Publication date: Available online 10 February 2018
Source:Bioorganic & Medicinal Chemistry
Author(s): Hesham Haffez, David R. Chisholm, Natalie J. Tatum, Roy Valentine, Christopher Redfern, Ehmke Pohl, Andrew Whiting, Stefan Przyborski
Retinoids, such as all-trans-retinoic acid (ATRA), regulate cellular differentiation and signalling pathways in chordates by binding to nuclear retinoic acid receptors (RARα/β/γ). Polar interactions between receptor and ligand are important for binding and facilitating the non-polar interactions and conformational changes necessary for RAR-mediated transcriptional regulation. The constraints on activity and RAR-type specificity with respect to the structural link between the polar and non-polar functions of synthetic retinoids are poorly understood.

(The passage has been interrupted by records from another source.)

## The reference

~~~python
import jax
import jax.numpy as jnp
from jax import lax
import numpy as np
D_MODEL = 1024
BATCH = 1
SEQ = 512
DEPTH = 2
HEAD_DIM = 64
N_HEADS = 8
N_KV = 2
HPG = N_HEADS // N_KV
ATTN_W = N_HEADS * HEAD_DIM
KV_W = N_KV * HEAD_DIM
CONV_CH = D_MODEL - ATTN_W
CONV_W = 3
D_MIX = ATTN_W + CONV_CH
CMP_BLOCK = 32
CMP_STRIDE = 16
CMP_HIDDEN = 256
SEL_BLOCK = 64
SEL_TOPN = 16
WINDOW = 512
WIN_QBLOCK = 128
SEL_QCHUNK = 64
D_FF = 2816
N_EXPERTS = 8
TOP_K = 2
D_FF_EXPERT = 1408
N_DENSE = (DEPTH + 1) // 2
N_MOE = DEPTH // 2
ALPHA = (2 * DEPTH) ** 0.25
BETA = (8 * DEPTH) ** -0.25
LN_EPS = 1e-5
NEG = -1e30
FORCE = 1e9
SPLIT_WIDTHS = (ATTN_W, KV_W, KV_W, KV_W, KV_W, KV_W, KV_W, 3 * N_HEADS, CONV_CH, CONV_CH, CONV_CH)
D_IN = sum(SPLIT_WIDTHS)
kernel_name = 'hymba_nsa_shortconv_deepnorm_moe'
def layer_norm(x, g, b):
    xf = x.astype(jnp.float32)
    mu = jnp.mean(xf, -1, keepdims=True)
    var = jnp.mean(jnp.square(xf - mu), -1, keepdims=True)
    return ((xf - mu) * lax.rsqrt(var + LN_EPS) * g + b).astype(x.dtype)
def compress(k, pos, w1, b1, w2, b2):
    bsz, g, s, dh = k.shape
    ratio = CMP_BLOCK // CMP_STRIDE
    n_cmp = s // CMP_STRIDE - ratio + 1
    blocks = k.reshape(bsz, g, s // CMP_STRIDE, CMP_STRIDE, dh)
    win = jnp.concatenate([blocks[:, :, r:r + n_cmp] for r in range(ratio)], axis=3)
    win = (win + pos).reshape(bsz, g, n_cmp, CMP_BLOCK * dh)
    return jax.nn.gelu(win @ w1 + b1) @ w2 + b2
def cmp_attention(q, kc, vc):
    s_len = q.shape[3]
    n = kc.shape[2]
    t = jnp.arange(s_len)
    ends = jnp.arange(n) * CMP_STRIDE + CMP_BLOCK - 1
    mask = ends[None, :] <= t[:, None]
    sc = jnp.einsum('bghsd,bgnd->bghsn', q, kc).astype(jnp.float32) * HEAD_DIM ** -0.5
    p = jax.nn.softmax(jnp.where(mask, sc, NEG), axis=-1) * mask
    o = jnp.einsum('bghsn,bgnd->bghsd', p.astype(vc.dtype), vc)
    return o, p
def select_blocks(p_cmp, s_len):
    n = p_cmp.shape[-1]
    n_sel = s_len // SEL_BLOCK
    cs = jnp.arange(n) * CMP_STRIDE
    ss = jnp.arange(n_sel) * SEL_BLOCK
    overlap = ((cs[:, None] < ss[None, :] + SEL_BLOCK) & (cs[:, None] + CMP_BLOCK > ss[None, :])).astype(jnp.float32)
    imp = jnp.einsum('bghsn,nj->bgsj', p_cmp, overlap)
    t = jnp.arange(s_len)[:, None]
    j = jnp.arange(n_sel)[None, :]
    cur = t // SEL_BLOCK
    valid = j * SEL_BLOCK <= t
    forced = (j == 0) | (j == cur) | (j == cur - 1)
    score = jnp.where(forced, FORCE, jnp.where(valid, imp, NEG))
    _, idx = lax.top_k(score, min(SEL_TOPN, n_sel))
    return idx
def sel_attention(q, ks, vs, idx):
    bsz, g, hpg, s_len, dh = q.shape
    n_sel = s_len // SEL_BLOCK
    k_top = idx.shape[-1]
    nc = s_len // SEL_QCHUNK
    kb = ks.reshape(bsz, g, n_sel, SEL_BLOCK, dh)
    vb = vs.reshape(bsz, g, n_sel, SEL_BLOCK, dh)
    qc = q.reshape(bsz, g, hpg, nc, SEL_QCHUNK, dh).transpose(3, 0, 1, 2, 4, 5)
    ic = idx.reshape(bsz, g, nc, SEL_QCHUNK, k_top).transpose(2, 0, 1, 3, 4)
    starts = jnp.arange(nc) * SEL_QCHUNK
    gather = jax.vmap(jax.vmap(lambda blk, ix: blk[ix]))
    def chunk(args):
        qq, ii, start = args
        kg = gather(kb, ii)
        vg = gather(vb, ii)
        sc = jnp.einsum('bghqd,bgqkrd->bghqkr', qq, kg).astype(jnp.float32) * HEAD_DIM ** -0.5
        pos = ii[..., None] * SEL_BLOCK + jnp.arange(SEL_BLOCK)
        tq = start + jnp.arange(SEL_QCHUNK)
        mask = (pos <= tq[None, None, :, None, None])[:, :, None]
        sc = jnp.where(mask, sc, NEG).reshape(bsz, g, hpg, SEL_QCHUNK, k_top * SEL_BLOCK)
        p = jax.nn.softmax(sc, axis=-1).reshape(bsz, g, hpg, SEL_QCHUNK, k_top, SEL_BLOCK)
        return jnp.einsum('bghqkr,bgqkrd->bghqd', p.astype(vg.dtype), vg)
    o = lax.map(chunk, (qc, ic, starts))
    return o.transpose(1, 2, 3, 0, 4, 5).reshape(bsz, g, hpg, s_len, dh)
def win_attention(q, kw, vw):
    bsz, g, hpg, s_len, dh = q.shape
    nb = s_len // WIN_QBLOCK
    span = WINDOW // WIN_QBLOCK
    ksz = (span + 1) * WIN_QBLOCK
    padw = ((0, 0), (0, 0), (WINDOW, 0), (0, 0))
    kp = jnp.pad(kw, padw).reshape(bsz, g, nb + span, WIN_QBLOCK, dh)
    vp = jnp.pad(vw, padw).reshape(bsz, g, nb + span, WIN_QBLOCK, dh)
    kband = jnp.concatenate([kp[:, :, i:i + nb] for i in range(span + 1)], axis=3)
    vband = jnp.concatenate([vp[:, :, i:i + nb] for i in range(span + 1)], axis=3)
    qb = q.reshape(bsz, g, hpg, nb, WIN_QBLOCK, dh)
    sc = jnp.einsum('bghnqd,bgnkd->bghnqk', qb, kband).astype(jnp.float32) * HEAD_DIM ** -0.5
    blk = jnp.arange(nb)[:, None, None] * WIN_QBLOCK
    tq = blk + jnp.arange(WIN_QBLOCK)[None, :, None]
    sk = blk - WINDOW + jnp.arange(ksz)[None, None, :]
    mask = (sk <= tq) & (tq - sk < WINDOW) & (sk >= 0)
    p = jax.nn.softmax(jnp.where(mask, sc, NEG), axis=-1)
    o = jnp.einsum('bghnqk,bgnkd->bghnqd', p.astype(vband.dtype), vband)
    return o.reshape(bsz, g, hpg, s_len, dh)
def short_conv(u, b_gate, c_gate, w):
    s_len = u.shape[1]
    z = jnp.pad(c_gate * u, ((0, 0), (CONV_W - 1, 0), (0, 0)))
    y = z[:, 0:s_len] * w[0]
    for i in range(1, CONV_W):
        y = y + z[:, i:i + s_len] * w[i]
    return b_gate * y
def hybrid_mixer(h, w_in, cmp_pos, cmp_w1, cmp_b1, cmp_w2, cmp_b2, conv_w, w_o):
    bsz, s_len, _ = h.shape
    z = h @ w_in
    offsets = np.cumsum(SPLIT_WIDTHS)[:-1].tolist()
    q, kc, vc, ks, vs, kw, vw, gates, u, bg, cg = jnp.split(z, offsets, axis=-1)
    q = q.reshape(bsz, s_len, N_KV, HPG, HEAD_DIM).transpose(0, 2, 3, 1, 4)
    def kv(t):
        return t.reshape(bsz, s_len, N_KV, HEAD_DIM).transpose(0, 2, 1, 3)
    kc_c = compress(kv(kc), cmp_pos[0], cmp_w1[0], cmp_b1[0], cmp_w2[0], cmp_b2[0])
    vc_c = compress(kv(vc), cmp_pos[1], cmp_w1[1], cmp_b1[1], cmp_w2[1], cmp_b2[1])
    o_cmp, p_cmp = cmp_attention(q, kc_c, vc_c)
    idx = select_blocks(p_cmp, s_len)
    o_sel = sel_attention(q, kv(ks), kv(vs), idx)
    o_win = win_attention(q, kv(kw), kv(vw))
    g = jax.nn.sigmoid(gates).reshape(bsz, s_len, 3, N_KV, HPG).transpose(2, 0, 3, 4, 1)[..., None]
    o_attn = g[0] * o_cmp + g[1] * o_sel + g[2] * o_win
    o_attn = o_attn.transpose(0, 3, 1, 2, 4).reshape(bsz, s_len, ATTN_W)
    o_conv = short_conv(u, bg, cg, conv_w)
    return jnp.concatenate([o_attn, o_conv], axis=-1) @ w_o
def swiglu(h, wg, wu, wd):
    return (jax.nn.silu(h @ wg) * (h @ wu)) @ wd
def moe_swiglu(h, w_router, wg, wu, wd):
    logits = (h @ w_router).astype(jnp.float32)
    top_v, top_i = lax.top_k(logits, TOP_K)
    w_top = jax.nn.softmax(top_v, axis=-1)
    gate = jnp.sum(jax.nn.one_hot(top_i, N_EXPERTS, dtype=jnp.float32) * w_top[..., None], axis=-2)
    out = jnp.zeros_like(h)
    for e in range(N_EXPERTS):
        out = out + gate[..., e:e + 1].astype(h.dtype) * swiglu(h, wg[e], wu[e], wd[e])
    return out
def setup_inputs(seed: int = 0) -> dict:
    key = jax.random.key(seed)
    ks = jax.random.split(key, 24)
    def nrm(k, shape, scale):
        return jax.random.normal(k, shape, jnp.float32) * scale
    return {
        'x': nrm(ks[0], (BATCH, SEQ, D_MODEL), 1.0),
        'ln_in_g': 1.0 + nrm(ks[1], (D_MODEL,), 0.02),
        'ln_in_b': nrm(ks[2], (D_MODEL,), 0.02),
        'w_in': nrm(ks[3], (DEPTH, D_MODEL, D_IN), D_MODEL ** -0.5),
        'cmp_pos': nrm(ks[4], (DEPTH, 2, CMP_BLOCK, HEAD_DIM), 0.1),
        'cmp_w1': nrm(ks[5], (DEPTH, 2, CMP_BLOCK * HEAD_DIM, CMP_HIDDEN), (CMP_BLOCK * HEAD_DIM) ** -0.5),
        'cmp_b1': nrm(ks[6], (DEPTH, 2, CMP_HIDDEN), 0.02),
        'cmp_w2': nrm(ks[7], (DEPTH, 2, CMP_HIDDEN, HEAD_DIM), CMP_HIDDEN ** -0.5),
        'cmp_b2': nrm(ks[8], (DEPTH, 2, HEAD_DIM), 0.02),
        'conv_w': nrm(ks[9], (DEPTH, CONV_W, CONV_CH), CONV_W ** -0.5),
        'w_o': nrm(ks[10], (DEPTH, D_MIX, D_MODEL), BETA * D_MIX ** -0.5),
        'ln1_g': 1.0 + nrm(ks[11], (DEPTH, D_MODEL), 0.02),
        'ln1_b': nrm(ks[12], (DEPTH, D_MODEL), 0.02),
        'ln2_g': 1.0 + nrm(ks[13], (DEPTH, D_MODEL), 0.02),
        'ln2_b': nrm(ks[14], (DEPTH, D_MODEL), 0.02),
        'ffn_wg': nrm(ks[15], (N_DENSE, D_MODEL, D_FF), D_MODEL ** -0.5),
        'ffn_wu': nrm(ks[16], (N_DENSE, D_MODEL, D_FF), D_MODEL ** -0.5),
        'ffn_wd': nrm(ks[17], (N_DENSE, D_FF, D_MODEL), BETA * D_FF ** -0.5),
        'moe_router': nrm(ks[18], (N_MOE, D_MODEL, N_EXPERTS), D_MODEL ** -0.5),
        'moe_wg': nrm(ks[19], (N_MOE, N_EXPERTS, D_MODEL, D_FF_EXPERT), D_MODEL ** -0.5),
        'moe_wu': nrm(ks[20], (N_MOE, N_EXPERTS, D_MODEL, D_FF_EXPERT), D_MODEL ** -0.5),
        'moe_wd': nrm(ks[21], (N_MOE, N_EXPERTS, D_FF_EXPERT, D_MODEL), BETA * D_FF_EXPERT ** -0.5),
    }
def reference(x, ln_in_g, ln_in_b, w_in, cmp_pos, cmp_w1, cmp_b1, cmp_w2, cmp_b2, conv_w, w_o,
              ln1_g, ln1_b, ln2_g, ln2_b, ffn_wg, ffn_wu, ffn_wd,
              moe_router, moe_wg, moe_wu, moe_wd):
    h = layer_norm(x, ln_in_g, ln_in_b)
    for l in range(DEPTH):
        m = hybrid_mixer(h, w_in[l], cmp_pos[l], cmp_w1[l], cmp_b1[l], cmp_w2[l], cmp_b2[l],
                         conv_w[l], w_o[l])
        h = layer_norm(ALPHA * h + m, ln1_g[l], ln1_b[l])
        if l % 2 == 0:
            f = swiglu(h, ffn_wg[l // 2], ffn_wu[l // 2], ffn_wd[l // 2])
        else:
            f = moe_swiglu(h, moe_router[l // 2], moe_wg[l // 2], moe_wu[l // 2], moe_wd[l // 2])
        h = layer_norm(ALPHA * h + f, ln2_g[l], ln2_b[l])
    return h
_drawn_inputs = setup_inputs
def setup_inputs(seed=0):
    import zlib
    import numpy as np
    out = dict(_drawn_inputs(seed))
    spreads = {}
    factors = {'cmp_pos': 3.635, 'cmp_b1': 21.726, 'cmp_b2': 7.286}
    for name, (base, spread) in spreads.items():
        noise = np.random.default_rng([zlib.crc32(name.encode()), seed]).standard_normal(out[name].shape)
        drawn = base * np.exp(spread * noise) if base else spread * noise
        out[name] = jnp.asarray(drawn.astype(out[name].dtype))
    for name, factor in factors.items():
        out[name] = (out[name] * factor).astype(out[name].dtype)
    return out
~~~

To address this, predictions from in silico ligand-RAR docking calculations and molecular dynamics simulations for a small library of stable, synthetic retinoids (designated GZ series) containing a central thiazole linker structure and different hydrophobic region substituents, were tested using a ligand binding assay and a range of cellular biological assays. The docking analysis showed that these thiazole-containing retinoids were well suited to the binding pocket of RARα, particularly via a favorable hydrogen bonding interaction between the thiazole and Ser232 of RARα. A bulky hydrophobic region (i.e., present in compounds GZ23 and GZ25) was important for interaction with the RAR binding pockets. Ligand binding assays generally reflected the findings from in silico docking, and showed that GZ25 was a particularly strongly binding ligand for RARα/β. GZ25 also exhibited higher activity as an inducer of neuronal differentiation than ATRA and other GZ derivatives. These data demonstrate that GZ25 is a stable synthetic retinoid with improved activity which efficiently regulates neuronal differentiation and help to define the key structural requirements for retinoid activity enabling the design and development of the next generation of more active, selective synthetic retinoids as potential therapeutic regulators of neurogenesis.